S1-DeepResearch: Beyond Search, Toward Real-World Long-Horizon Research Agents

Deep research agents aim to solve complex knowledge-intensive tasks through long-horizon planning, evidence gathering, reasoning, and report generation. While recent progress in search agents has demonstrated strong capabilities in information retrieval and answer verification, most existing training datasets remain search-centric, focusing primarily on closed-ended question answering and information localization. As a result, they mainly train information-seeking behavior while providing limited coverage of key deep research capabilities, including evidence integration, knowledge synthesis, planning, file understanding, and structured report generation. In this work, we propose a unified trajectory construction paradigm for deep research agents that combines closed-ended QA and open-ended exploration. The proposed framework consists of graph-grounded task formulation, agentic trajectory rollout, and multi-dimensional trajectory verification, enabling scalable synthesis of high-quality agentic trajectories spanning long-chain complex reasoning, deep research instruction following, report writing, file understanding and generation, and skills usage. Compared with existing search-oriented datasets, our synthesized trajectories place greater emphasis on knowledge synthesis, complex reasoning, and planning.
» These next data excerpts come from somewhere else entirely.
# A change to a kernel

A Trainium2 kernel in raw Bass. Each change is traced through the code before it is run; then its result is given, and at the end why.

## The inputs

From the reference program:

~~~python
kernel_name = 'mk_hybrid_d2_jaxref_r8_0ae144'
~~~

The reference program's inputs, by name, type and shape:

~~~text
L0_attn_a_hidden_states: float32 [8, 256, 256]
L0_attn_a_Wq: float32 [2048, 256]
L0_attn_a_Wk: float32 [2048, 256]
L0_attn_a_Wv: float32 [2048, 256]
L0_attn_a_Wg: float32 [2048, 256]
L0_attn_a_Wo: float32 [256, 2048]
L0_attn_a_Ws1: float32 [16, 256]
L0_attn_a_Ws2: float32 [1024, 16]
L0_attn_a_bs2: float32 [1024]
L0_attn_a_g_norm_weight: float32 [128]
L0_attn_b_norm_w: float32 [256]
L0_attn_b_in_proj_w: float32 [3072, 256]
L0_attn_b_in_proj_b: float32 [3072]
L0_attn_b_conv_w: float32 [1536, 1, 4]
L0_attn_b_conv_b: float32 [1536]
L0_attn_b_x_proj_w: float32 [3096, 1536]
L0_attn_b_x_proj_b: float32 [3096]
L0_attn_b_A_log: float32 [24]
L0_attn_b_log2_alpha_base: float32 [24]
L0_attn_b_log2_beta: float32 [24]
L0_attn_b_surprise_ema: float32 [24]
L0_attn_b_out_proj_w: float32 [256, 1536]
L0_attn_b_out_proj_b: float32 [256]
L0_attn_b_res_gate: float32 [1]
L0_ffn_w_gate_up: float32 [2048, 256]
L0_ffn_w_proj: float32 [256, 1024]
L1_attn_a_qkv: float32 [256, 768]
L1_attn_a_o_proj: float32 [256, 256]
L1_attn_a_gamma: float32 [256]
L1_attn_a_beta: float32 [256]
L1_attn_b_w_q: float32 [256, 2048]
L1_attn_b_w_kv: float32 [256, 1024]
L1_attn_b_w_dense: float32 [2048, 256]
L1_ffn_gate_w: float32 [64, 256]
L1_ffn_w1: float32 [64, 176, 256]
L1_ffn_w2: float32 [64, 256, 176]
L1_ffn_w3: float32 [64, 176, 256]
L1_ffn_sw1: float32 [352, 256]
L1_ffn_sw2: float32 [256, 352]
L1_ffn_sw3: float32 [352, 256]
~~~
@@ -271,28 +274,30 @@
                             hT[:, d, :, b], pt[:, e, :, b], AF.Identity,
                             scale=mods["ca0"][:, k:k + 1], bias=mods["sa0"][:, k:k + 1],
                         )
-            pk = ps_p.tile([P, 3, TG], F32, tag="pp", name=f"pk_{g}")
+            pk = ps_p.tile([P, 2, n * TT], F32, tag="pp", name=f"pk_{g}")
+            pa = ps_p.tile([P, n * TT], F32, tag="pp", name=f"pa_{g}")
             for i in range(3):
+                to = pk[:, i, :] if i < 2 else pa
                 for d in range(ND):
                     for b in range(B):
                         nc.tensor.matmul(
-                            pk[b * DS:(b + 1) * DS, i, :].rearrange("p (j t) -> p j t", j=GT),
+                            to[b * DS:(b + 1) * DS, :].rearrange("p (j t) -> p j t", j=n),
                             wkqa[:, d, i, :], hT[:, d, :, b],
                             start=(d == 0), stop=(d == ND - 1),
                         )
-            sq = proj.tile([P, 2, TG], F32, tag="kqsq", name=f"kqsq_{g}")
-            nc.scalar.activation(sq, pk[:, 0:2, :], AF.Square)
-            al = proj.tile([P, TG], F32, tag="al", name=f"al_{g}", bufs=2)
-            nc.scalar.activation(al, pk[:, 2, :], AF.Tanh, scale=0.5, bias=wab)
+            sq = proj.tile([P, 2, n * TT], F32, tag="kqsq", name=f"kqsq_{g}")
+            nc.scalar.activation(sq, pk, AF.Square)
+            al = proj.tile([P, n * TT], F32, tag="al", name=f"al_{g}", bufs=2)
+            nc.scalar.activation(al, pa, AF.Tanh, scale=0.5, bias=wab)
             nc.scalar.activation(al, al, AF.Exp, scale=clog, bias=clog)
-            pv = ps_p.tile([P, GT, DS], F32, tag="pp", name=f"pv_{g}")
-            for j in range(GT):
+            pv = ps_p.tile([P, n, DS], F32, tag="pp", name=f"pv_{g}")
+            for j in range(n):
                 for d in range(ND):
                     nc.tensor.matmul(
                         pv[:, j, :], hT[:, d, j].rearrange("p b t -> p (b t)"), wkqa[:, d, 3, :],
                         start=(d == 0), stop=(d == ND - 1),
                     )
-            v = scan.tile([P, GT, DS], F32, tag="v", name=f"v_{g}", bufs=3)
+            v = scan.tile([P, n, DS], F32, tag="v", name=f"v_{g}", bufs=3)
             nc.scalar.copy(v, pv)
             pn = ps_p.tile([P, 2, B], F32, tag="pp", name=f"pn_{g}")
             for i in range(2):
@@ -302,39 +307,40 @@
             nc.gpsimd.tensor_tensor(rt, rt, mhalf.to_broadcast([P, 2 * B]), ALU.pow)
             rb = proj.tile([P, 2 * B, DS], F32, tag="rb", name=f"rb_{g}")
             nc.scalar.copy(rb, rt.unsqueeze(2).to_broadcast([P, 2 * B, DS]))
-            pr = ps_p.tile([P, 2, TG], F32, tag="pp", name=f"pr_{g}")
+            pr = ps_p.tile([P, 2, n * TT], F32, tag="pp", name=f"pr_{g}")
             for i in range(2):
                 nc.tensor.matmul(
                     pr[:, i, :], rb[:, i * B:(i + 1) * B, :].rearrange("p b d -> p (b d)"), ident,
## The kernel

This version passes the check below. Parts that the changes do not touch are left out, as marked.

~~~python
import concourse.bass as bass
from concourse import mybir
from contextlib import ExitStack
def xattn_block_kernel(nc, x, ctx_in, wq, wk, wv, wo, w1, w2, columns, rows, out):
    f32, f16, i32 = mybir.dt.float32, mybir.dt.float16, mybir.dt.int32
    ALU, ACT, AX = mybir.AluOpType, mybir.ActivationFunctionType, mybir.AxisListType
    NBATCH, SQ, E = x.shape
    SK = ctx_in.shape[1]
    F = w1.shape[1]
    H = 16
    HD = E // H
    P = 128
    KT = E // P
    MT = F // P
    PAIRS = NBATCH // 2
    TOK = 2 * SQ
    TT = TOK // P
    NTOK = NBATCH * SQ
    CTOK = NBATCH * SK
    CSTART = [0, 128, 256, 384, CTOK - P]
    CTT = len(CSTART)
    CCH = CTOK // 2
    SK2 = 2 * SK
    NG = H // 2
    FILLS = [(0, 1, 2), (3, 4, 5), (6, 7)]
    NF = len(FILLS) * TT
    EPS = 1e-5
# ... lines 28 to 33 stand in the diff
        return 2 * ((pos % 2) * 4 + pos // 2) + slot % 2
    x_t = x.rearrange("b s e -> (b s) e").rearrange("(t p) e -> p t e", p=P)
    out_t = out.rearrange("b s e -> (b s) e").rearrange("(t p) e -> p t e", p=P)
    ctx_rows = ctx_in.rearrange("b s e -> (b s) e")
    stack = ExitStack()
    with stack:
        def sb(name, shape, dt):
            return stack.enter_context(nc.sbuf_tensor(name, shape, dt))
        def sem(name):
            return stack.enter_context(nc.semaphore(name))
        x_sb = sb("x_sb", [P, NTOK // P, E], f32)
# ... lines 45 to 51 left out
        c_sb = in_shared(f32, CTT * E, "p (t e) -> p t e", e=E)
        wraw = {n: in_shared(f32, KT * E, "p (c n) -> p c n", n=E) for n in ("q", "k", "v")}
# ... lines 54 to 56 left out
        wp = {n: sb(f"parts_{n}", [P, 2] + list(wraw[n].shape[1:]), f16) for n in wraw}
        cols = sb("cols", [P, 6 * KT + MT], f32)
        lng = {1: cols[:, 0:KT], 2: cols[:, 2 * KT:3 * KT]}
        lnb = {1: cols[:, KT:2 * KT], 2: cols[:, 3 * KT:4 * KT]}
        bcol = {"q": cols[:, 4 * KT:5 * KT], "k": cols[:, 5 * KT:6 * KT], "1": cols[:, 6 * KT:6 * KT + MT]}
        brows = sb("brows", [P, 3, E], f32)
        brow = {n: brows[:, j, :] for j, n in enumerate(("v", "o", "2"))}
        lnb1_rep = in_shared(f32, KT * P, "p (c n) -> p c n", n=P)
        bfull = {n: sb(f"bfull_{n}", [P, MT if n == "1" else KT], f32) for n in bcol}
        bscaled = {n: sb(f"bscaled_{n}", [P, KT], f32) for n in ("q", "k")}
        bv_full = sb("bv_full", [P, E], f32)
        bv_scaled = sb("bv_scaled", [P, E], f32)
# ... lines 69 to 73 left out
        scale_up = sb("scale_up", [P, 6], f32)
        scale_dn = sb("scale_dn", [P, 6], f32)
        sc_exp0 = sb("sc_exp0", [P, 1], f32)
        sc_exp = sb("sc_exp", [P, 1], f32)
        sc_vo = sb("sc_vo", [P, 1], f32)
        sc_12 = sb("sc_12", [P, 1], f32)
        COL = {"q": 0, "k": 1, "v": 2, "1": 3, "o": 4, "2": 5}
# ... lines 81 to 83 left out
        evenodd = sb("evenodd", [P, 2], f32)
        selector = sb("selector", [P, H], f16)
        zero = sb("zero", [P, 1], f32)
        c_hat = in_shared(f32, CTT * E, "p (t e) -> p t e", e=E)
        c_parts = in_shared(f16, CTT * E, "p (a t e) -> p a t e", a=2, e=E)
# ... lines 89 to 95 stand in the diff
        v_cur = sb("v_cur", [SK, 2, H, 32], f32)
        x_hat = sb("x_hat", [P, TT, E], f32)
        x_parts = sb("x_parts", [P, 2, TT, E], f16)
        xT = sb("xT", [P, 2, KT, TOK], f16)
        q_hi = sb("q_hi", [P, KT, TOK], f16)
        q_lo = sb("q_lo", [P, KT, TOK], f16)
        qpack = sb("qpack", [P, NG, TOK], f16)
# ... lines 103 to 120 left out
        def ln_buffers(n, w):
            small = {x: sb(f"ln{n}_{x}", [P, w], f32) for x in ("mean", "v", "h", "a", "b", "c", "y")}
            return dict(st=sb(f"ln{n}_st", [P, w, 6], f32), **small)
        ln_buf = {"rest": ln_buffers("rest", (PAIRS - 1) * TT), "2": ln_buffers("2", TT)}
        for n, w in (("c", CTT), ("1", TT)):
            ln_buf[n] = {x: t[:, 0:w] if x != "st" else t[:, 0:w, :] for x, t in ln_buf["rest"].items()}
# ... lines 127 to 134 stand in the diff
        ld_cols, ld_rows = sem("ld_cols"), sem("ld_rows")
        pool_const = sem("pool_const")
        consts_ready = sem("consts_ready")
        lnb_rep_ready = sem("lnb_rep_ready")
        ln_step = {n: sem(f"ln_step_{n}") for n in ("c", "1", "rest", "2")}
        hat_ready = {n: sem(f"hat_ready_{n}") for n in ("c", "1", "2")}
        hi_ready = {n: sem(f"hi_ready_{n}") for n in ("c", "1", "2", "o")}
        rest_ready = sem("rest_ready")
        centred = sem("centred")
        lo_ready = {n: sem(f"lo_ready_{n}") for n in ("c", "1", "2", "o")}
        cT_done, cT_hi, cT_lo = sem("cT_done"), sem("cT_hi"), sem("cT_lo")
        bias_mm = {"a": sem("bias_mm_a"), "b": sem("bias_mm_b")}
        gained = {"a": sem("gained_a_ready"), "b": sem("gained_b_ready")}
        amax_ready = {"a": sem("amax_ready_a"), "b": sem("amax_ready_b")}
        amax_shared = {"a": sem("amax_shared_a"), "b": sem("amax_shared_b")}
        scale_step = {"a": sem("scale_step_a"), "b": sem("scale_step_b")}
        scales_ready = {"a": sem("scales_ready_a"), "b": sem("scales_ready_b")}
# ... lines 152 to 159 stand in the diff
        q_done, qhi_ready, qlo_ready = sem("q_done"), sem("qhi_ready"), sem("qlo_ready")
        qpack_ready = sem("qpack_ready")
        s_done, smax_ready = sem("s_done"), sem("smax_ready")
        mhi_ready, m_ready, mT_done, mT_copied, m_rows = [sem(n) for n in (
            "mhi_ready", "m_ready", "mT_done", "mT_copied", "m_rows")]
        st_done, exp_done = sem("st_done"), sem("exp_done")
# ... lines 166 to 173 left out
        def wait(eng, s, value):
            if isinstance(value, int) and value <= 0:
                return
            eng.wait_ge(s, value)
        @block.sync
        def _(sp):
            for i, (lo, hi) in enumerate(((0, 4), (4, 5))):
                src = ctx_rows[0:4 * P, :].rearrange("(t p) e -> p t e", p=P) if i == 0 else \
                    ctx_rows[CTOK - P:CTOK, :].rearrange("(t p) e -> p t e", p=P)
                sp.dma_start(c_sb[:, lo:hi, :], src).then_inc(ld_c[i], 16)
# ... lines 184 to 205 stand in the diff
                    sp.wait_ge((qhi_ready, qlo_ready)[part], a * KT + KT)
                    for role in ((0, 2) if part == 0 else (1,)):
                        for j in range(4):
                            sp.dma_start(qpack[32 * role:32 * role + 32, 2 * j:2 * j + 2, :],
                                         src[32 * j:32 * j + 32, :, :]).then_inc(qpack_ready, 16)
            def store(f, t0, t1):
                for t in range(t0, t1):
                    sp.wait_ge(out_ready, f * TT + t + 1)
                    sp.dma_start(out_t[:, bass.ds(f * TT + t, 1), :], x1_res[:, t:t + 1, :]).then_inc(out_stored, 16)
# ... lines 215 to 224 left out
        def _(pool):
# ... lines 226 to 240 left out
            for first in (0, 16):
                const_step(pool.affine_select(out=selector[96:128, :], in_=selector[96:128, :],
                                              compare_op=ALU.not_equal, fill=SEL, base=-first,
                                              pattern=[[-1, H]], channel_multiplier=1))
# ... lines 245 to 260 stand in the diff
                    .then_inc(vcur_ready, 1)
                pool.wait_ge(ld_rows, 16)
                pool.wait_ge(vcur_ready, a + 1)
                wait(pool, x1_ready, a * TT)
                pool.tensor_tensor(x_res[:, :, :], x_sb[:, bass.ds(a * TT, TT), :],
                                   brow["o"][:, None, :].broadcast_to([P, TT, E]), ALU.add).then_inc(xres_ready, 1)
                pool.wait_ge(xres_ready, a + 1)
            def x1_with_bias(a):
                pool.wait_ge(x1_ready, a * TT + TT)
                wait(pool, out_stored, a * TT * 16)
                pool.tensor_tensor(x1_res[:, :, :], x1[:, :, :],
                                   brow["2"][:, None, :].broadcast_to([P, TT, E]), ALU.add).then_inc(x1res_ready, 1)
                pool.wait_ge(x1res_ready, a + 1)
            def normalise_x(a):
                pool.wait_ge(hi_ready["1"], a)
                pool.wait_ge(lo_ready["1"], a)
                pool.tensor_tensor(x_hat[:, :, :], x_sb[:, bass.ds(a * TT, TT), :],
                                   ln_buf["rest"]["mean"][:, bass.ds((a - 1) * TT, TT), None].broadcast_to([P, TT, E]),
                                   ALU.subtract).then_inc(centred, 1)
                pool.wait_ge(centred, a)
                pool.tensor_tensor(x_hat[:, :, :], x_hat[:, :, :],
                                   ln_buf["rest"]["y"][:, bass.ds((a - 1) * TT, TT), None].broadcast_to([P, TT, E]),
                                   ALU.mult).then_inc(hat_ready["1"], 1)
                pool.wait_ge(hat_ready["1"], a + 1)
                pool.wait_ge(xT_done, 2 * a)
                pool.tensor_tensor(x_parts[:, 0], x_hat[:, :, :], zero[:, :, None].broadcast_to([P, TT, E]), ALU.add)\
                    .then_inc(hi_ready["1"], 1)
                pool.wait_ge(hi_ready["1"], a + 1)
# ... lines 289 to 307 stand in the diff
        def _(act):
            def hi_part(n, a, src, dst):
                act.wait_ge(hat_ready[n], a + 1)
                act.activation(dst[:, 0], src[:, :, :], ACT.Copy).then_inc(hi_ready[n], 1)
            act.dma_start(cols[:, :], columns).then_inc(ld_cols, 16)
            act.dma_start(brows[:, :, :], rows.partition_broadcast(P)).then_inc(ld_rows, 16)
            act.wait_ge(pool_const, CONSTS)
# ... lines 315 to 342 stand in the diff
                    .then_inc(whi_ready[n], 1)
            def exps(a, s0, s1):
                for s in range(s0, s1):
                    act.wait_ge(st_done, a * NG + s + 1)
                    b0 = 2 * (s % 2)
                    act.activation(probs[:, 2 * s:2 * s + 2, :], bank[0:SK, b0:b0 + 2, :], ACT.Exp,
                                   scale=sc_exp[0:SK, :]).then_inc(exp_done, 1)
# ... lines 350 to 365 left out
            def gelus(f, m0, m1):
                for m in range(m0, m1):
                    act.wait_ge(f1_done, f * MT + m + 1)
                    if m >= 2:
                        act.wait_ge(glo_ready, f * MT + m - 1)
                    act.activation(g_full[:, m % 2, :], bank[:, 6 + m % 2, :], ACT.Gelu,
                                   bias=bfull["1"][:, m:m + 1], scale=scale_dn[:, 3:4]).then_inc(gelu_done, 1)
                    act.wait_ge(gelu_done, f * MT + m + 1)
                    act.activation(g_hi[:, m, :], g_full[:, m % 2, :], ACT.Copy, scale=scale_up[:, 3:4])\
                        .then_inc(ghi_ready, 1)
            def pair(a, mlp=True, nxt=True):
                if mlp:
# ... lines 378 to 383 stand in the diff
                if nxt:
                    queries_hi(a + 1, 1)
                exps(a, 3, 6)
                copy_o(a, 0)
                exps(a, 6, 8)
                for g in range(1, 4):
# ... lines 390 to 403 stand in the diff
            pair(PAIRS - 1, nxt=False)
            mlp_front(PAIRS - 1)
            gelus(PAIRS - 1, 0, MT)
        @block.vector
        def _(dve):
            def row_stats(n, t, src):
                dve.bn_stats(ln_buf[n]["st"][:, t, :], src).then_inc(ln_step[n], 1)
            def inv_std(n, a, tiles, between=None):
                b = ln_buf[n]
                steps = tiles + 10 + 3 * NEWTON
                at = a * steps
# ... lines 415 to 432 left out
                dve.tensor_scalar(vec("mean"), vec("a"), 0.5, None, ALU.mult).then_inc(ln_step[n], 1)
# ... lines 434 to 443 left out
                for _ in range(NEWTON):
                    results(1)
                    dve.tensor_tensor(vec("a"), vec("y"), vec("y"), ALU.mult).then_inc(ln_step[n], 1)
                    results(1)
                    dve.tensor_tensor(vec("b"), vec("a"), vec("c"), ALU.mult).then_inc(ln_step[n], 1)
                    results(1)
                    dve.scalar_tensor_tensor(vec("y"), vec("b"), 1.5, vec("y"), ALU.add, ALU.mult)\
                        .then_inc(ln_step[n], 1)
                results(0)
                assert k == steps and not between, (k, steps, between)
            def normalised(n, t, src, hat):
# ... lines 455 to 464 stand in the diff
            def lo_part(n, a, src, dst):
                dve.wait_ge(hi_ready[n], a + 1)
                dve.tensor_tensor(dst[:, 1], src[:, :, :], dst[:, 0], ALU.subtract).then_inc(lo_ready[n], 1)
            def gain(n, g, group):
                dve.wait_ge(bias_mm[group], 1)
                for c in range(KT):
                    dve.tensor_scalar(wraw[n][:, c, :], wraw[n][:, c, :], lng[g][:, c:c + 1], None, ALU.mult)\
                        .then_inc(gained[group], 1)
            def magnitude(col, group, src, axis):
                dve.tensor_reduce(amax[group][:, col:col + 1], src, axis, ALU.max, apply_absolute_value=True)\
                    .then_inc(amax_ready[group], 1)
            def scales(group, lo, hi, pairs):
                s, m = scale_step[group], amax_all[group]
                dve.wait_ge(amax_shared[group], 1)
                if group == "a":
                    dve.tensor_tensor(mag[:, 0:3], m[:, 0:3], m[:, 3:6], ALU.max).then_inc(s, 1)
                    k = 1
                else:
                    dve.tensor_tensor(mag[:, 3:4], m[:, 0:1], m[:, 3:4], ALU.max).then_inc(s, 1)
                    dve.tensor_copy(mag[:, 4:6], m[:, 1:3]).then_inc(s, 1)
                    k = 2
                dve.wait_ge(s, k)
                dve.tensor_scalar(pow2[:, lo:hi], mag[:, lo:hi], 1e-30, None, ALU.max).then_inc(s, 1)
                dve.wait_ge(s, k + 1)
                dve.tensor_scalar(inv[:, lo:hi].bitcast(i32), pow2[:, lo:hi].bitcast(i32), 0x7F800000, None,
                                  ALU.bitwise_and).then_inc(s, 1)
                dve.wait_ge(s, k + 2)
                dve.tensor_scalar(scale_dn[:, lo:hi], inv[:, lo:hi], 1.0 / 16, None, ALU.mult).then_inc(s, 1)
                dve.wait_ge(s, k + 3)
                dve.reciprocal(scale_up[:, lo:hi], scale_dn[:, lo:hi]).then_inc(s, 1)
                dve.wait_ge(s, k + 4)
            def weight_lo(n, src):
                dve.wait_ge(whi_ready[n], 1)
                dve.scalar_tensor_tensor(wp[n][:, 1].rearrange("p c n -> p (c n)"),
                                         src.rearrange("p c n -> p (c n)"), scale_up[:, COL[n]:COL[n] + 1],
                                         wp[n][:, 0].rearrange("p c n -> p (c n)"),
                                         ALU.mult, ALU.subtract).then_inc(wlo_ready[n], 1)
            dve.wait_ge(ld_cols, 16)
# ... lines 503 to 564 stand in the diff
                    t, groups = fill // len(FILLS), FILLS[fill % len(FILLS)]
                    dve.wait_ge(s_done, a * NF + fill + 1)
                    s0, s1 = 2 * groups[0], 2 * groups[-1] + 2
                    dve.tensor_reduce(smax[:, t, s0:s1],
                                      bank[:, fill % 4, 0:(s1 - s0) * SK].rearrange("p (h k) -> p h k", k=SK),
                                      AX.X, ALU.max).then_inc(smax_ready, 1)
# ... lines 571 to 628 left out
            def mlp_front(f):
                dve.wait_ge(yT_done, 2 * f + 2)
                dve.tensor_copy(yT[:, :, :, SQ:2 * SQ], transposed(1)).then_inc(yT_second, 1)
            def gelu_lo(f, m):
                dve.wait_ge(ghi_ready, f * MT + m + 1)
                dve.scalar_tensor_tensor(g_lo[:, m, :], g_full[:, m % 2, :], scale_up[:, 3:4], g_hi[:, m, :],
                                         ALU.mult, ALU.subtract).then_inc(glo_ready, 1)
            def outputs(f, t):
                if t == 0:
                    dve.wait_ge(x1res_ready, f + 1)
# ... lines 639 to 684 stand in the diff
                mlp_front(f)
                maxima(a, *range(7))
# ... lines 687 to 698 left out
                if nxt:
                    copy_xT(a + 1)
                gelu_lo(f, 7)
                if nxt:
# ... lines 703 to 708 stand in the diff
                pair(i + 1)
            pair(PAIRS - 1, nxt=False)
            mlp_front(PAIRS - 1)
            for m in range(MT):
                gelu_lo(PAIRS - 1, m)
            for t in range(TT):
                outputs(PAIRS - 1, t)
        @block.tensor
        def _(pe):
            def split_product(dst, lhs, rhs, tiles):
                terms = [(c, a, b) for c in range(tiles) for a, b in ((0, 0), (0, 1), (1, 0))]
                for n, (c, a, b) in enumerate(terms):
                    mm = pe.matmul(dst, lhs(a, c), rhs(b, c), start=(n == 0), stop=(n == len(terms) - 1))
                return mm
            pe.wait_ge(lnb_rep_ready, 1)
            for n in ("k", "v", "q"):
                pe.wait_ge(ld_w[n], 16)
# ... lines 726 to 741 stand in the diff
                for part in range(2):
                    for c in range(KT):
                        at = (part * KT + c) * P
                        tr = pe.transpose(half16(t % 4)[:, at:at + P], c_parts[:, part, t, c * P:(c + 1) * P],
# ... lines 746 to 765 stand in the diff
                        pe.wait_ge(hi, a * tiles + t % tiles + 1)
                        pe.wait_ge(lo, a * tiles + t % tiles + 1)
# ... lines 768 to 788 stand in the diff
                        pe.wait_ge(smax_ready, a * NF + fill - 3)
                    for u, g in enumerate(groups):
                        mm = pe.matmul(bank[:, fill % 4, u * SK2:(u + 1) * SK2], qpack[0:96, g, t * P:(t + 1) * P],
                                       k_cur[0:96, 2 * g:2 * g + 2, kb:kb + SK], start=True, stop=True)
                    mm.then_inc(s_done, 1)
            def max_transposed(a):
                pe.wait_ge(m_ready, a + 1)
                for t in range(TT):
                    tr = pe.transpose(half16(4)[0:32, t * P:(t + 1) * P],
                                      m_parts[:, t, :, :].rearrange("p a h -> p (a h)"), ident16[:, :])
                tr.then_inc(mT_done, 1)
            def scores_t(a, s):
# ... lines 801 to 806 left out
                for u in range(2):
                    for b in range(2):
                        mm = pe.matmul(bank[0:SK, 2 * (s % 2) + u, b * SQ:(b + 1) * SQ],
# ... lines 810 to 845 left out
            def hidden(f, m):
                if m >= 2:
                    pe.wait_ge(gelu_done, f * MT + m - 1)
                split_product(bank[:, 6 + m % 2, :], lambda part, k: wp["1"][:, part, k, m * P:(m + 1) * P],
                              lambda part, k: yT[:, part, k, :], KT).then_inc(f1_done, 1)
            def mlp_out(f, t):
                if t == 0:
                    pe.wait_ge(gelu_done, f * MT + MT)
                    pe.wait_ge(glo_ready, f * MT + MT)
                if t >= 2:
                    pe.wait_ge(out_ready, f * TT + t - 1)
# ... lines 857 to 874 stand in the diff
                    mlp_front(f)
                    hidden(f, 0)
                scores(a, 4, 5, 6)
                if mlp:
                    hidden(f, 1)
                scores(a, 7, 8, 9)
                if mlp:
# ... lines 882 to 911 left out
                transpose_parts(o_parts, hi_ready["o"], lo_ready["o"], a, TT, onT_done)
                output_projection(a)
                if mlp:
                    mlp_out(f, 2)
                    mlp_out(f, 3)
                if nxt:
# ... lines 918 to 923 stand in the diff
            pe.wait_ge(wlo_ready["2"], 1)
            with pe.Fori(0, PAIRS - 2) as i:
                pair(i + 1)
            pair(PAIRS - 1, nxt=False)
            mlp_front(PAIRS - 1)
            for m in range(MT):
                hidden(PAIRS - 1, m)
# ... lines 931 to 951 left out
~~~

S1-DeepResearch-32B achieves state-of-the-art performance among open-source models of comparable scale across 20 benchmarks spanning five capability dimensions, including complex reasoning, instruction following, report generation, file understanding, and skills usage. On several challenging deep research benchmarks, it approaches the performance of leading proprietary frontier models. These results highlight the importance of jointly modeling information acquisition, knowledge synthesis, and planning-oriented agent behaviors for building effective deep research agents.

翻译：深度研究智能体旨在通过长周期规划、证据收集、推理和报告生成来解决复杂知识密集型任务。尽管近年来搜索智能体在信息检索和答案验证方面展现出强大的能力，但现有的大多数训练数据集仍以搜索为中心，主要聚焦于封闭式问答和信息定位。因此，它们主要训练信息寻求行为，而对关键深度研究能力的覆盖有限，包括证据整合、知识综合、规划、文件理解和结构化报告生成。在这项工作中，我们提出了一种面向深度研究智能体的统一轨迹构建范式，该范式结合了封闭式问答与开放式探索。所提出的框架包括基于图的任务构建、智能体轨迹展开和多维轨迹验证，从而能够可扩展地合成覆盖长链复杂推理、深度研究指令遵循、报告撰写、文件理解与生成以及技能使用的高质量智能体轨迹。与现有面向搜索的数据集相比，我们合成的轨迹更强调知识综合、复杂推理和规划。S1-DeepResearch-32B 在涵盖复杂推理、指令遵循、报告生成、文件理解和技能使用五个能力维度的 20 个基准测试中，达到了同等规模开源模型的最优性能。在多个具有挑战性的深度研究基准测试上，其性能接近领先的专有前沿模型。这些结果凸显了联合建模信息获取、知识综合和面向规划的智能体行为对于构建有效的深度研究智能体的重要性。